Appuyez sur la coupelle de géométrie inférieure vers le bas pour comprimer le thermomètre à résistance de platine à ressort, en utilisant un tournevis dynamométrique pour serrer la vis à oreilles. Désactivez la puissance du moteur et utilisez un doigt pour faire tourner la géométrie afin de confirmer que la coupelle tourne librement. Installez la géométrie supérieure sur l’arbre de la sonde et cliquez sur le bouton de déchirure de la sonde dans le panneau de commande de la sonde du logiciel du rhéomètre pour déchirer la force et le couple normaux.
Cliquez ensuite sur le bouton de mise à zéro pour mettre à zéro l’écart entre les géométries supérieure et inférieure. Pour charger le matériau de test, soulevez la platine pour fournir suffisamment d’espace de travail pour charger le matériau de test dans la tasse et chargez soigneusement le matériau de test dans la tasse. Abaissez soigneusement la géométrie supérieure dans le fluide pour atteindre le point de consigne de l’écart de géométrie de huit millimètres.
Lorsque l’extrémité du bob entre en contact avec le fluide, réduisez la vitesse descendante du bob. Soulevez le bob verticalement jusqu’à ce qu’il soit possible d’inspecter visuellement la conduite de contact du fluide mouillé. Soulevez avec précaution la bobine jusqu’à la position de chargement précédente pour laisser suffisamment d’espace de travail et chargez une quantité supplémentaire de matériau de test dans la tasse si nécessaire.
Abaissez la géométrie supérieure dans le fluide et utilisez le bouton d’écart de géométrie pour régler la coupelle et l’écart de géométrie final. Répétez le réglage jusqu’à ce que la ligne de contact mouillée sur le bob soit à environ deux millimètres au-dessus de l’extrémité inférieure de l’ouverture supérieure du bob. Déplacez ensuite le bob jusqu’au point de consigne de l’écart de géométrie et laissez le matériau d’essai se détendre.
Pour vérifier que la géométrie correcte a été sélectionnée, ouvrez la géométrie orthogonale du cylindre concentrique à double paroi. Si la géométrie de radiologie de superposition orthogonale n’est pas répertoriée, créez manuellement une nouvelle géométrie avec le logiciel, en utilisant les dimensions de la géométrie indiquées dans le tableau. Spécifiez ensuite les constantes de géométrie, y compris l’inertie et la masse de l’outil supérieur, et entrez une pour le facteur d’effet final et le facteur d’effet final orthogonal.

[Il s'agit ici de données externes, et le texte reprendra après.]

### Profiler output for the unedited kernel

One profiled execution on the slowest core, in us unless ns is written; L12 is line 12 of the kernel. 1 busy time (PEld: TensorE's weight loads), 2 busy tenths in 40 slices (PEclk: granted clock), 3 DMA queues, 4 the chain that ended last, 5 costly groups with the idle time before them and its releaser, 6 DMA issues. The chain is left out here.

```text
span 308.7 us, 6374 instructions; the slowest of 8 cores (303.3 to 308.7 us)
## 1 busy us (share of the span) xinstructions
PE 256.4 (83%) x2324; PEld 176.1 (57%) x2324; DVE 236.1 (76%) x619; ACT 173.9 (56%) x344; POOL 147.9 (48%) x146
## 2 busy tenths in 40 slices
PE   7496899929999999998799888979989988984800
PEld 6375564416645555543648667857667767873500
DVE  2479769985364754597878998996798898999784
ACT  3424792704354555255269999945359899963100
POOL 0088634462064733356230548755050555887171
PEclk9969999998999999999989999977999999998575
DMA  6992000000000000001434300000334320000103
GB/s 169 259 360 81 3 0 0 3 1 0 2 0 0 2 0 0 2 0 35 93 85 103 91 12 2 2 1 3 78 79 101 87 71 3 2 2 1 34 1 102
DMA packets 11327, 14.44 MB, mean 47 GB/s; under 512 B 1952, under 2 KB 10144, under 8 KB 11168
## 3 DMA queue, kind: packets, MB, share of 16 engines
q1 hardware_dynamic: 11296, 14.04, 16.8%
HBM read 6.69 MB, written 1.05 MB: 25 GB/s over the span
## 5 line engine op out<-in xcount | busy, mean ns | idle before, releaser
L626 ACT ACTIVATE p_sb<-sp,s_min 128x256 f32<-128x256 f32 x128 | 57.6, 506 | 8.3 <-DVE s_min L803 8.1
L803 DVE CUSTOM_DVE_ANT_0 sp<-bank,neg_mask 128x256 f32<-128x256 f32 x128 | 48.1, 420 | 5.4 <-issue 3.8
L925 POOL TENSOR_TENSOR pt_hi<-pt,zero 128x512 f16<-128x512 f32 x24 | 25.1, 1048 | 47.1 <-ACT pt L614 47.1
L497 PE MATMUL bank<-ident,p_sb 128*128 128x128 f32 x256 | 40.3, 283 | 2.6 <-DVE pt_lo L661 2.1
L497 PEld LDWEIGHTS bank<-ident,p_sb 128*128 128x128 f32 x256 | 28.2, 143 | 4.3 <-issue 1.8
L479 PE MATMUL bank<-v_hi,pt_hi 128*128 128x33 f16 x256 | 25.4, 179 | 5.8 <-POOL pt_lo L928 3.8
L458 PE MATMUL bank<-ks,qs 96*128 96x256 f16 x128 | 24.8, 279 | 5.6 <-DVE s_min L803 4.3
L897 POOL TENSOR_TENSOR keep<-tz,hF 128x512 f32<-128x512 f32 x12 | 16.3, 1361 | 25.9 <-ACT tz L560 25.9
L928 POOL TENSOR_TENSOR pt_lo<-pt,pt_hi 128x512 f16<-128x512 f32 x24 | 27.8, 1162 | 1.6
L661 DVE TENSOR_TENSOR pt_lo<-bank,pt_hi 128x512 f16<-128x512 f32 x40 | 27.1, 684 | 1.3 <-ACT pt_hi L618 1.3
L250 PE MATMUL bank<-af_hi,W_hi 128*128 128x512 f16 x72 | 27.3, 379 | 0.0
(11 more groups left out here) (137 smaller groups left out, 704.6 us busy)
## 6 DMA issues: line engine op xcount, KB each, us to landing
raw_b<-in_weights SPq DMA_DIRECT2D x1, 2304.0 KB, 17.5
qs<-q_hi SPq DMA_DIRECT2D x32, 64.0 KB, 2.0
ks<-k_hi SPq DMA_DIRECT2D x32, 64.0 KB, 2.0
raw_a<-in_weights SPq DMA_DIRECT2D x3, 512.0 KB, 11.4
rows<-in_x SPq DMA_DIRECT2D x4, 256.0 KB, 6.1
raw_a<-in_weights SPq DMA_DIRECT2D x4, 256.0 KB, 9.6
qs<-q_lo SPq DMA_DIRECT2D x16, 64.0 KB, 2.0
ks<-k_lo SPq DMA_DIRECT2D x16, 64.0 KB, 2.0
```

Pour effectuer un test de balayage à vitesse constante, conditionnez l’échantillon à 25 degrés Celsius pendant 15 minutes. Lorsque le matériau d’essai a atteint l’équilibre thermique, sous l’onglet Procédure du logiciel du rhéomètre, sélectionnez Débit et Balayage. Dans la fenêtre de contrôle de l’environnement, réglez la température d’essai sur 25 degrés Celsius.
Réglez la plage de fréquence pure de 0,01 à 100 secondes inverses, avec un enregistrement des données à 10 points par décennie, de manière logarithmique, et activez la détermination automatique de l’état stationnaire. Ensuite, lancez l’expérience. Pour effectuer un test de balayage de fréquence orthogonale, réglez le capteur de force normale sur le mode conditionnement et transducteur.
Et conditionnez l’échantillon à 25 degrés Celsius pendant 15 minutes pour assurer l’équilibre thermique. Sélectionnez le test de balayage de fréquence orthogonale avec la température de test réglée sur 25 degrés Celsius. Spécifiez la déformation normale souhaitée et entrez zéro seconde inverse pour la vitesse de rotation dans le sens de rotation.
Spécifiez ensuite la plage de fréquence angulaire de 0,1 à 40 rads par seconde en 10 points par décade, de manière logarithmique, et commencez l’expérience. Pour vérifier que les corrections sont valides, à l’aide des facteurs d’effet final calibrés obtenus à partir des expériences d’étalonnage, entrez les valeurs calibrées pour le facteur d’effet final et le facteur d’effet final orthogonal sous les constantes de géométrie. Les constantes de contrainte seront automatiquement mises à jour.
Ensuite, configurez un test de balayage de fréquence orthogonale comme illustré, en utilisant une seconde inverse pour le taux de cisaillement, et démarrez l’expérience. Ici, les résultats représentatifs des mesures d’étalonnage de viscosité sur un étalon de viscosité en silicone de 12,2 pascals sont présentés. Le liquide de silicone est un fluide newtonien avec une viscosité constante attendue indépendante du taux de cisaillement appliqué.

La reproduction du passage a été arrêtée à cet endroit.